The author, Andy Weir, meticulously researched the various scientific topics featured in the novel, resulting in a work where science serves not merely as a backdrop, but as the driving force of the narrative. Weir introduces imaginary life forms that, while fictional, follow plausible biochemical rules; he convincingly describes the development of a common language among species with entirely different sensory systems; and he incorporates relativistic effects associated with high-speed travel. All of this is accompanied by countless details that reflect, with remarkable accuracy, the current state of our scientific knowledge.

But one of the novel’s most intriguing premises is another: the alien civilization possesses the technology to travel between stars, yet it is unaware of the laws of relativity. Albert Einstein never visited Erid, the alien’s home planet, and that civilization never developed the theory that describes gravity as the curvature of spacetime. This idea immediately leads to a fascinating question: would we have been able to understand gravity on a cosmic scale without Einstein’s insight? What state would science be in today if Einstein had never existed?

How Einstein arrived at General Relativity

Albert Einstein was a unique scientist. In 1905, while working examining applications at the Bern Patent Office, he published five articles that transformed physics and made that year his celebrated  Annus Mirabilis . In them, he tackled fundamental problems of classical mechanics, electromagnetism, and thermodynamics with unprecedented boldness.

His doctoral thesis,  Determination of Molecular Dimensions , earned this comment from his biographer Walter Isaacson: “His thesis would become one of his most cited and most practical works, with applications in fields as diverse as cement mixing, milk production or aerosol manufacturing” ^[2] .

In June 1905, he published  “On a Heuristic Viewpoint Concerning the Production and Transformation of Light ,” a work in which he explained the photoelectric effect using the hypothesis of light quanta. Decades later, this research would earn him the 1921 Nobel Prize in Physics.

Shortly afterwards appeared his study on Brownian motion,  On the motion of small particles suspended in a stationary liquid, required by the kinetic-molecular theory of heat , which provided one of the first solid proofs of the existence of atoms, still debated at that time.

On September 26, he published  On the Electrodynamics of Moving Bodies , in which he formulated the theory of Special Relativity. In it, he overturned the classical notions of absolute space and time and established the constancy of the speed of light.
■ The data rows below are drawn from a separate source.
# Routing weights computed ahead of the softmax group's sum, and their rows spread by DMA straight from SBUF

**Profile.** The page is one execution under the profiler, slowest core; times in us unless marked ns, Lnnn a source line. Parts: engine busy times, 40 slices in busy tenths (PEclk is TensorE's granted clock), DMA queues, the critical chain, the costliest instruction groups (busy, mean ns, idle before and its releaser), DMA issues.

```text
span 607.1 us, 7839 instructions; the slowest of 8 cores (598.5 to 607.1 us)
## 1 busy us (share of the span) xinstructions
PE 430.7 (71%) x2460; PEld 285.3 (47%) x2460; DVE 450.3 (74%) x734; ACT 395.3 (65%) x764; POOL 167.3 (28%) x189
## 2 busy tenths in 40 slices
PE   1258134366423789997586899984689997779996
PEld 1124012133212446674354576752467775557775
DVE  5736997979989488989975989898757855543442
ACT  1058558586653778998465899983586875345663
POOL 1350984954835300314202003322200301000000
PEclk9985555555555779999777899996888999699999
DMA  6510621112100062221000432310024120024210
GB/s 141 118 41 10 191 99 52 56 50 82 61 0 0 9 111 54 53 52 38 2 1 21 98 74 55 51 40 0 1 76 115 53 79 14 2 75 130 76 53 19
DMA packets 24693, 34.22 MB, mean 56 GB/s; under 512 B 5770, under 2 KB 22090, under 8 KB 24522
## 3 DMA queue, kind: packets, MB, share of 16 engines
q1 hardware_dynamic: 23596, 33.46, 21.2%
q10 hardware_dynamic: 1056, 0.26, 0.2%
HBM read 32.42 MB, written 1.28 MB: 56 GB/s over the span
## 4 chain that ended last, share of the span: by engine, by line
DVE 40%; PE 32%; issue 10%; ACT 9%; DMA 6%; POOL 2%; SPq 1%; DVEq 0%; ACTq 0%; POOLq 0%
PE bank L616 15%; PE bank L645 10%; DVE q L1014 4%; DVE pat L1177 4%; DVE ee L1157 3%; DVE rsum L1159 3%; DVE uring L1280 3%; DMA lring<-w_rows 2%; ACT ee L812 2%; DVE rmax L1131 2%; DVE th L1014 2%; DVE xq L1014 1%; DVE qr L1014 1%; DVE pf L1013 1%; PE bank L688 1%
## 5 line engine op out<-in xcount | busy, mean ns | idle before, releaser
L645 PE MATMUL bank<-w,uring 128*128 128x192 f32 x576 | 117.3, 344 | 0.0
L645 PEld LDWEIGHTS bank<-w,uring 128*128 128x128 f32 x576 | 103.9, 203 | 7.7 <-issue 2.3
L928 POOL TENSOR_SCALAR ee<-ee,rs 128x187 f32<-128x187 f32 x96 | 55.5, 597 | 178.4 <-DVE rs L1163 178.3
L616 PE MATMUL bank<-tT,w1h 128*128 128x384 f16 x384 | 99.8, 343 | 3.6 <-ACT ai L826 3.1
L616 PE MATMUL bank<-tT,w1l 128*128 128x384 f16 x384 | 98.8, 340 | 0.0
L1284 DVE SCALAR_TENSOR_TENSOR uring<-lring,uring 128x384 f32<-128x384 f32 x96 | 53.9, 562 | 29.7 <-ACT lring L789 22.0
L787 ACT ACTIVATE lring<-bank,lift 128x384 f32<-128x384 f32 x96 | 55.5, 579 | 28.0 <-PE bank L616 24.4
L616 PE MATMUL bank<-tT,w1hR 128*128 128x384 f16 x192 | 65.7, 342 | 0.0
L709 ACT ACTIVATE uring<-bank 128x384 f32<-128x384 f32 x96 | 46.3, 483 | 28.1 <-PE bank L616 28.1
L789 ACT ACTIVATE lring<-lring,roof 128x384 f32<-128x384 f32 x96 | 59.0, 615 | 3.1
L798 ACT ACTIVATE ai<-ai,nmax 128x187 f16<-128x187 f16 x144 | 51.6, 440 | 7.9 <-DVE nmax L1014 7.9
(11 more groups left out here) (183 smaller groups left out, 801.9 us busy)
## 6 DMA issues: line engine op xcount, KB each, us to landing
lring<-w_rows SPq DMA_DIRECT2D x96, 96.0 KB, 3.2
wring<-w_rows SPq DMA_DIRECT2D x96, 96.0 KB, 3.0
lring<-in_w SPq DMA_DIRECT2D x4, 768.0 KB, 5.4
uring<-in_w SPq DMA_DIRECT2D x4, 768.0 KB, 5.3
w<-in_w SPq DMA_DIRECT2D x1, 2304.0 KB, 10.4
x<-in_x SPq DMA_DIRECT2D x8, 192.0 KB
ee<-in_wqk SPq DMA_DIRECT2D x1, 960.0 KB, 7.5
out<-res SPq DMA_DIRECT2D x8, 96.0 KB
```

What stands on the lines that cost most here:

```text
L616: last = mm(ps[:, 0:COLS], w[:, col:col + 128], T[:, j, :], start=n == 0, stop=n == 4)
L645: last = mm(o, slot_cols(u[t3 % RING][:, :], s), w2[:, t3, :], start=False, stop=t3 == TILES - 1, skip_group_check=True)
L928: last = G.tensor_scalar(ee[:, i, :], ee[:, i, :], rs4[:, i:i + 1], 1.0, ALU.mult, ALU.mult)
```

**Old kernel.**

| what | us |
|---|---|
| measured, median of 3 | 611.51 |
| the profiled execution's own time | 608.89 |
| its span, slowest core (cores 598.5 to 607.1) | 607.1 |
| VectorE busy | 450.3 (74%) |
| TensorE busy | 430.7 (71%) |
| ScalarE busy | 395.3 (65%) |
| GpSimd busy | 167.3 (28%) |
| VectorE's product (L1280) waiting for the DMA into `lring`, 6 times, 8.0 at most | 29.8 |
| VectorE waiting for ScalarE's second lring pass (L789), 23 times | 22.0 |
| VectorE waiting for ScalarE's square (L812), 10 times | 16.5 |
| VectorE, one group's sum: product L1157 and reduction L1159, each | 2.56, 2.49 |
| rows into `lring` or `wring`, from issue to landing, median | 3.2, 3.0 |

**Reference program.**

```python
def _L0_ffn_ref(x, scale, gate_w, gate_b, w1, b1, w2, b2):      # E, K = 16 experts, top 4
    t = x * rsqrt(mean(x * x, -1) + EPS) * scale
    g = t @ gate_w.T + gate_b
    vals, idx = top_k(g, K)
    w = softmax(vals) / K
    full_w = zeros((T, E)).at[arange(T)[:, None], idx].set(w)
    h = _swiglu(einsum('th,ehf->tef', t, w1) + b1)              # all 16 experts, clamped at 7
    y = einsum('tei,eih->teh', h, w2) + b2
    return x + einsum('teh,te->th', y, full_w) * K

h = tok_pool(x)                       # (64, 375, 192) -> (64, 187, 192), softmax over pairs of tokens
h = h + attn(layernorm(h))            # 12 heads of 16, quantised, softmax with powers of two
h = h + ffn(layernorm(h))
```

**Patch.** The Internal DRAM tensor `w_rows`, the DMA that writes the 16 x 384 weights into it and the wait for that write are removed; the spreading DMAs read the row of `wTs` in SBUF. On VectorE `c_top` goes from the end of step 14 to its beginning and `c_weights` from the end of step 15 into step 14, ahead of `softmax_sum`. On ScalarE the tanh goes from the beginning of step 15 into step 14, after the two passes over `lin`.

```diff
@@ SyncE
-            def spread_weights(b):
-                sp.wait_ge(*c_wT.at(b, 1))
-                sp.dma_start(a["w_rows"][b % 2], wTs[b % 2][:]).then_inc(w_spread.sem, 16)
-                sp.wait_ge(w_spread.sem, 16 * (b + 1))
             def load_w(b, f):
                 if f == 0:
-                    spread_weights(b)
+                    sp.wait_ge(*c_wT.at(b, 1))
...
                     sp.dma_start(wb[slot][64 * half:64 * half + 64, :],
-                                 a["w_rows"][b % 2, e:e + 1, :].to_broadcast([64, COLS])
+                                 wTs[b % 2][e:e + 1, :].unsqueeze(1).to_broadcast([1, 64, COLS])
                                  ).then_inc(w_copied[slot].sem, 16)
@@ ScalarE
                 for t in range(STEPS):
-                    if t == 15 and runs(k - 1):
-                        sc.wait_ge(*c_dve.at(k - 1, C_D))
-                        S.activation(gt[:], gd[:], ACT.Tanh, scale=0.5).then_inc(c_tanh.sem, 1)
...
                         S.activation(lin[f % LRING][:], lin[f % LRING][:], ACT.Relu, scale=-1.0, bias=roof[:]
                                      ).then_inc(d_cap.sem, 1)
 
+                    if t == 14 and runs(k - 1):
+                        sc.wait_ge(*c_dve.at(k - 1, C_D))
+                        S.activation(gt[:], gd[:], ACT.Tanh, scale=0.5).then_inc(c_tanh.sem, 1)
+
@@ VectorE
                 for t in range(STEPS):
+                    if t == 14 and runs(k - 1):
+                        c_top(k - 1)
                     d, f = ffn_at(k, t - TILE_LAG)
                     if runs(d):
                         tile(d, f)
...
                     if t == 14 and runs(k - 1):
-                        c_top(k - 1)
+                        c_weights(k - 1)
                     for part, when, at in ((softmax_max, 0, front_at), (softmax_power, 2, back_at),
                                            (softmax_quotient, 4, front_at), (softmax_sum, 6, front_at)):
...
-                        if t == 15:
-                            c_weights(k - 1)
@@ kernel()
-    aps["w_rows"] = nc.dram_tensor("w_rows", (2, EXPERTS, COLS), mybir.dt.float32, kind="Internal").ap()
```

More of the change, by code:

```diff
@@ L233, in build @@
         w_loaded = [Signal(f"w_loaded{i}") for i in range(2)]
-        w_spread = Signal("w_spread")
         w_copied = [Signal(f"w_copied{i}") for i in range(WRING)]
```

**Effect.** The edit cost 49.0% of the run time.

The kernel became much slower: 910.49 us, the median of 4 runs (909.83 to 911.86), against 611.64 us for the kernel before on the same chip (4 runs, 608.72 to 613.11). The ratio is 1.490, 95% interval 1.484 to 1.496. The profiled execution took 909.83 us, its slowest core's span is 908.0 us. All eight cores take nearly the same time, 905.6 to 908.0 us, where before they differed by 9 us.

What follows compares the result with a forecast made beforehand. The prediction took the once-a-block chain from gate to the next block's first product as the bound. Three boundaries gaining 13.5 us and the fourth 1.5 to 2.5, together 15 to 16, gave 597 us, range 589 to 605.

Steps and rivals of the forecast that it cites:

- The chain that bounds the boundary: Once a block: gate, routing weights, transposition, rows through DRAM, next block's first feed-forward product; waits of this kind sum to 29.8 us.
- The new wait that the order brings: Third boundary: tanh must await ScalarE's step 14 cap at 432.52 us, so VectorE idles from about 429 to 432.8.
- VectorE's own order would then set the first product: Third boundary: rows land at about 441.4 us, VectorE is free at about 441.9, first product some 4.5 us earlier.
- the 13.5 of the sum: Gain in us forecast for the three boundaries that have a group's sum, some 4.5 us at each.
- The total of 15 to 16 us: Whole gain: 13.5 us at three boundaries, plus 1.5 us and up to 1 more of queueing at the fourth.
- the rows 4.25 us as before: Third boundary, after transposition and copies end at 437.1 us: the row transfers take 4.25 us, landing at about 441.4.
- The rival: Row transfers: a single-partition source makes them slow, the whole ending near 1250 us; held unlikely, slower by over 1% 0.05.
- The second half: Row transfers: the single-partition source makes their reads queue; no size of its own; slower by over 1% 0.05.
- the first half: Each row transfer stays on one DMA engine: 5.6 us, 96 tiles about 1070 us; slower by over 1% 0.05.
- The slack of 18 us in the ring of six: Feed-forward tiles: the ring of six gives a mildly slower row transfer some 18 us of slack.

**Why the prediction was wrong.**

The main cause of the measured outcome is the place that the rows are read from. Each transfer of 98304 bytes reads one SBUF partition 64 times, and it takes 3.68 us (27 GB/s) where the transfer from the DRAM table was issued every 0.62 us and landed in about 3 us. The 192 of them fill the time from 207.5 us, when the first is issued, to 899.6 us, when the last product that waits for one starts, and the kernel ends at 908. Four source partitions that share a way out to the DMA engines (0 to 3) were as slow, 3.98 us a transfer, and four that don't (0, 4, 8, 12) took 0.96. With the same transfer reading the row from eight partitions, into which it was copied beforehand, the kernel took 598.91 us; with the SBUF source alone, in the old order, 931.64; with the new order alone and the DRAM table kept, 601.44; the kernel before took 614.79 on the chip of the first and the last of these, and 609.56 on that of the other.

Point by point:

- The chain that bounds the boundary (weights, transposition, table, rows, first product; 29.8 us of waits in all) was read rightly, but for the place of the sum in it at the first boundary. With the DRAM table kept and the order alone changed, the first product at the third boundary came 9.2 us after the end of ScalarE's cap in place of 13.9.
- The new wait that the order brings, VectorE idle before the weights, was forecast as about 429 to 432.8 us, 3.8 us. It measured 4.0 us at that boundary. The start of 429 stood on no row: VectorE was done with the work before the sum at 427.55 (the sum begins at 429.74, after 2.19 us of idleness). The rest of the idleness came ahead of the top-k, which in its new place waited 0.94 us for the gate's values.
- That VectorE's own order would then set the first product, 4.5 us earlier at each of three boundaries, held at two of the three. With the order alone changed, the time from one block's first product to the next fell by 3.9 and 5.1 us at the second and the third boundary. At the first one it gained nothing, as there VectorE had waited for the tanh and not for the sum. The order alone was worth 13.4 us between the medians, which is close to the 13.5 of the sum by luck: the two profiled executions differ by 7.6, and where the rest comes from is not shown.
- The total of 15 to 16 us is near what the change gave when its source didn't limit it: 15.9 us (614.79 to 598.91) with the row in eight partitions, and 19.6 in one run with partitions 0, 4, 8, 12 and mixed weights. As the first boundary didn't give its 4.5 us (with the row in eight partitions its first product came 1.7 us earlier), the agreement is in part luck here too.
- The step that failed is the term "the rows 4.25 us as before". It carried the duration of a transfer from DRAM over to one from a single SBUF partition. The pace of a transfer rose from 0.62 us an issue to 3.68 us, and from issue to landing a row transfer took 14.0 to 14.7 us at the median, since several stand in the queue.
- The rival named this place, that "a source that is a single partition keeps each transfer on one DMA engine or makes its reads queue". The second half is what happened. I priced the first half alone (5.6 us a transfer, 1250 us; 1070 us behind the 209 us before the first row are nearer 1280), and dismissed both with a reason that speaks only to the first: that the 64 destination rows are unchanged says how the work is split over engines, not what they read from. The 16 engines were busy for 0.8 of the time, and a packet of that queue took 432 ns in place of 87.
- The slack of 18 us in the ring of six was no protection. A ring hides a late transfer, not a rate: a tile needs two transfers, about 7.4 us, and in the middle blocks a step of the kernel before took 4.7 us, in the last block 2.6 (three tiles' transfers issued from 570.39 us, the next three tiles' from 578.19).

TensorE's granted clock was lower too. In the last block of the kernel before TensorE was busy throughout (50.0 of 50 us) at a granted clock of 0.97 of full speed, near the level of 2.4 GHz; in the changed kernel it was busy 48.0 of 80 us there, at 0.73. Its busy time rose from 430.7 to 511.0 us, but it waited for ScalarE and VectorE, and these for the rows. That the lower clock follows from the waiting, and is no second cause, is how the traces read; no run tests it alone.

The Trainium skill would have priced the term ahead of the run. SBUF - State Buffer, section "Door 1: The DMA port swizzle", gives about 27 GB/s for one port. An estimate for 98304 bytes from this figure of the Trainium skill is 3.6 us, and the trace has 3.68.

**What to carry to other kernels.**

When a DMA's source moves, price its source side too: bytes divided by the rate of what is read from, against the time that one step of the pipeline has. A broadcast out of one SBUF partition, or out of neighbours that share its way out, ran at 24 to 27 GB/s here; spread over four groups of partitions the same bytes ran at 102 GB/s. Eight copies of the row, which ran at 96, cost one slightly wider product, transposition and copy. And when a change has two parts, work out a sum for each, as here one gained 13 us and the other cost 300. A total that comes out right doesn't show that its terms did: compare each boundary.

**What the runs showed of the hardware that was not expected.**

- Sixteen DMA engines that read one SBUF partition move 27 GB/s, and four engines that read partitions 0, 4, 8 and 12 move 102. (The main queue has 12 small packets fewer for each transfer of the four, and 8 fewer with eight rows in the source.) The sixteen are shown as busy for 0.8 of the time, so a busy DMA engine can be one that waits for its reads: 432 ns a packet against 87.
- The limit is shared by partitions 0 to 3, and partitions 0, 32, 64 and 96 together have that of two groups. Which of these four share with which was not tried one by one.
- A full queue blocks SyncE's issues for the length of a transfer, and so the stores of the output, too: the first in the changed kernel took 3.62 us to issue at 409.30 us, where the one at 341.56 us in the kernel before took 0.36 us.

That same year he completed the circle with a short article,  “Does the inertia of a body depend on its energy content?” , in which he derived the most famous equation in history: E=mc²

In just a few months, Einstein had laid the foundations of quantum mechanics, reinforced the physical reality of atoms, and revolutionized our understanding of space, time, mass, and energy.

But his mind was restless because, for him, physics was more of a moral responsibility to the truth. Special relativity stated that nothing can travel faster than light, but Isaac Newton’s law of gravitation implied instantaneous gravitational action at a distance. Einstein immediately perceived the contradiction: he needed a new theory of gravity compatible with the cosmic speed limit of light.

In 1907, he had what he described as “the happiest thought of my life.” He imagined a person falling freely from a roof: during the fall, they would not feel their own weight. From this intuition, he formulated the principle of equivalence, according to which the effects of gravity and acceleration are locally indistinguishable.

Through thought experiments he analyzed accelerated and rotating systems, arriving at a The revolutionary conclusion: these systems could only be accurately described by non-Euclidean geometry, that is, curved space. If acceleration required curved geometry, then gravity also had to be a manifestation of the geometry of spacetime. Gravity thus ceased to be an invisible force and became a property of the structure of the universe.

To express this idea mathematically, he had to delve into territories he barely knew: the geometry of Bernhard Riemann and tensor calculus. He relied on the crucial help of his friend, the mathematician Marcel Grossmann.

The following years were an exhausting intellectual struggle. Einstein progressed amidst brilliant insights, mathematical errors, and constant doubts. He moved to Berlin and worked almost obsessively until, in November 1915, he finally presented the equations of General Relativity.

Recalling that process, he wrote: “The years of searching in the darkness for a truth one feels but cannot express, the intense desire and the alternations between confidence and doubt until one achieves clarity and understanding, are known only to those who have personally experienced them” ^[3] . The result was a set of equations of enormous mathematical complexity that describe how matter and energy deform spacetime. Decades later, John Wheeler summarized them with unsurpassed elegance: “Matter tells spacetime how to curve; spacetime tells matter how to move” ^[4] .

Would General Relativity have emerged without Einstein?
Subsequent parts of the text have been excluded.